**Problem**
Please return every line of the records that contains the word "reshape".

Dataset entries:

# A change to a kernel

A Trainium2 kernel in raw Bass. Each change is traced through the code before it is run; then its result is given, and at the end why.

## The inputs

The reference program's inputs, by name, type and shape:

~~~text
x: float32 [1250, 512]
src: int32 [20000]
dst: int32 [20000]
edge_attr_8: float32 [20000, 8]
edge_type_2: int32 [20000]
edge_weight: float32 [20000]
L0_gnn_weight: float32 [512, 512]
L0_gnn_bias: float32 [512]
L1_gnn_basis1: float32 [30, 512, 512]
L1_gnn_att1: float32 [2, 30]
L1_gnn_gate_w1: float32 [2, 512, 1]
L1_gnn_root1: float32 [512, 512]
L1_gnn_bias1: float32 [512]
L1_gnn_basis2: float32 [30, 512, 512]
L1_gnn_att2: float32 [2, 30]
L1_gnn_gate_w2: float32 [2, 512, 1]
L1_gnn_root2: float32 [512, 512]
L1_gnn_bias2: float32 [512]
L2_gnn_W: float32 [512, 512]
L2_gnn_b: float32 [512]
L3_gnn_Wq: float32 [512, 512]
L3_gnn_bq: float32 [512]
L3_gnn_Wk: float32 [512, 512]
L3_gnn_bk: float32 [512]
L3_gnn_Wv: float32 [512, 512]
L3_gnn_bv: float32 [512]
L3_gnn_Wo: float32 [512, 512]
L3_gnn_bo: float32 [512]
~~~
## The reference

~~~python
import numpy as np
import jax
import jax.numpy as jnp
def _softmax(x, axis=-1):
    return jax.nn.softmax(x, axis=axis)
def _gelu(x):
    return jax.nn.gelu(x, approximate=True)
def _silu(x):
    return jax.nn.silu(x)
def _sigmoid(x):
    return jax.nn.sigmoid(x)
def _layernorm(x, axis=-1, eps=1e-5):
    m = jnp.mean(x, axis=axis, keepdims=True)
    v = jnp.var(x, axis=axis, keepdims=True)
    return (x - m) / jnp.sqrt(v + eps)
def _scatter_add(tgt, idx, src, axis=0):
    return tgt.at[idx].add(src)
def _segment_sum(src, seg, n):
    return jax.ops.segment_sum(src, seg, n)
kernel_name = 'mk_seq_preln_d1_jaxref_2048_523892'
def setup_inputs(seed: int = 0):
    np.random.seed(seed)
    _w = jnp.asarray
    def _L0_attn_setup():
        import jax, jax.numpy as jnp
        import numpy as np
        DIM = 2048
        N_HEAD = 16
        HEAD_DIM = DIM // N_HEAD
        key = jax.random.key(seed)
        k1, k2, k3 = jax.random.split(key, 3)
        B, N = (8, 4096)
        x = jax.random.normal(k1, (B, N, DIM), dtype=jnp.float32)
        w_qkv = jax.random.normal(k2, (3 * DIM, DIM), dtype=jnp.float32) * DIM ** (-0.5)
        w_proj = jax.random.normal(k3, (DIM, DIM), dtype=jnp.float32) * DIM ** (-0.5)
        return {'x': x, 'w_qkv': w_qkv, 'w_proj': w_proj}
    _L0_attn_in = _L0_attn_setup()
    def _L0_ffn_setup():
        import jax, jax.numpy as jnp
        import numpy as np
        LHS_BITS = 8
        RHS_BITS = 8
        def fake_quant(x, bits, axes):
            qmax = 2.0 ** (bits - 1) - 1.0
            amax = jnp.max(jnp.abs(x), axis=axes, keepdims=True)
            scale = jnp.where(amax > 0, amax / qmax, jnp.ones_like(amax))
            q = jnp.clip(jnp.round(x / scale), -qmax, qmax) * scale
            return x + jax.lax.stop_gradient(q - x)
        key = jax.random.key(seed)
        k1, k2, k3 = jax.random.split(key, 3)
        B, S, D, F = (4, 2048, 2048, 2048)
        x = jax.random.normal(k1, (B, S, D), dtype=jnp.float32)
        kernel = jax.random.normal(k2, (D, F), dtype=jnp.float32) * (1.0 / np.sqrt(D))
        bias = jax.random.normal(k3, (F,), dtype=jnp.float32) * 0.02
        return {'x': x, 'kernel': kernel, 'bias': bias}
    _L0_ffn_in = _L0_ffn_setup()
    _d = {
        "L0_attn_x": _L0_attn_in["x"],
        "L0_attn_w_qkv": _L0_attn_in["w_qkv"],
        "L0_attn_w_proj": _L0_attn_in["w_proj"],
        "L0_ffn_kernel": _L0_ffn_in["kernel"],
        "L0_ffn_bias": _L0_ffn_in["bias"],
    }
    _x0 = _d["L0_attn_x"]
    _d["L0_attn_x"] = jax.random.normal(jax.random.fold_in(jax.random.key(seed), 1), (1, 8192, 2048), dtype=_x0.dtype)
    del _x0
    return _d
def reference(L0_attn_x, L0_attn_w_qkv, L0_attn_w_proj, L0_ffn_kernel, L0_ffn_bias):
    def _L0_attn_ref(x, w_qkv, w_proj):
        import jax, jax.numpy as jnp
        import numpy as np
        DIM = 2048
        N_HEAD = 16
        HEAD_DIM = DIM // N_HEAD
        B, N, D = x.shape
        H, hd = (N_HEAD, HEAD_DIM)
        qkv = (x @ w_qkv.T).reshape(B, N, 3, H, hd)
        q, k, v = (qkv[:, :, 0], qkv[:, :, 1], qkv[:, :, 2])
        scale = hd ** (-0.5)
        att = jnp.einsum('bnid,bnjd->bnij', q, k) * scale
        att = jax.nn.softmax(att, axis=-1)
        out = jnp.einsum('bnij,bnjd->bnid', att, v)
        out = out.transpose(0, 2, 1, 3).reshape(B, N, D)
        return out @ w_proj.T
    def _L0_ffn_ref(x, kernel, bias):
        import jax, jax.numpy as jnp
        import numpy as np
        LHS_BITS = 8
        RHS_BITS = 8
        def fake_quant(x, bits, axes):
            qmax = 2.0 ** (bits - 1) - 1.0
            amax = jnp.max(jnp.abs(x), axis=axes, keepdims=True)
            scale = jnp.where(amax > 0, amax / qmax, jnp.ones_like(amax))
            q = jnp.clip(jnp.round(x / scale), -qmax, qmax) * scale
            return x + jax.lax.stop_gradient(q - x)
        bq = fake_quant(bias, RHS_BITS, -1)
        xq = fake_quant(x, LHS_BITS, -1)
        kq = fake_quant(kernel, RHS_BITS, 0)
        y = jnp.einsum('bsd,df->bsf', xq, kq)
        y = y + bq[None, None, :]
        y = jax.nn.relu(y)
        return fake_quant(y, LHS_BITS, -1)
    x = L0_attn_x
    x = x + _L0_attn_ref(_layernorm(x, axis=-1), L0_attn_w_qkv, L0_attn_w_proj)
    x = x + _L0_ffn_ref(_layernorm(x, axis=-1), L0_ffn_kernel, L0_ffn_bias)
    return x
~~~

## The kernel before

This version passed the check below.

**Response box**
        qkv = (x @ w_qkv.T).reshape(B, N, 3, H, hd)
        out = out.transpose(0, 2, 1, 3).reshape(B, N, D)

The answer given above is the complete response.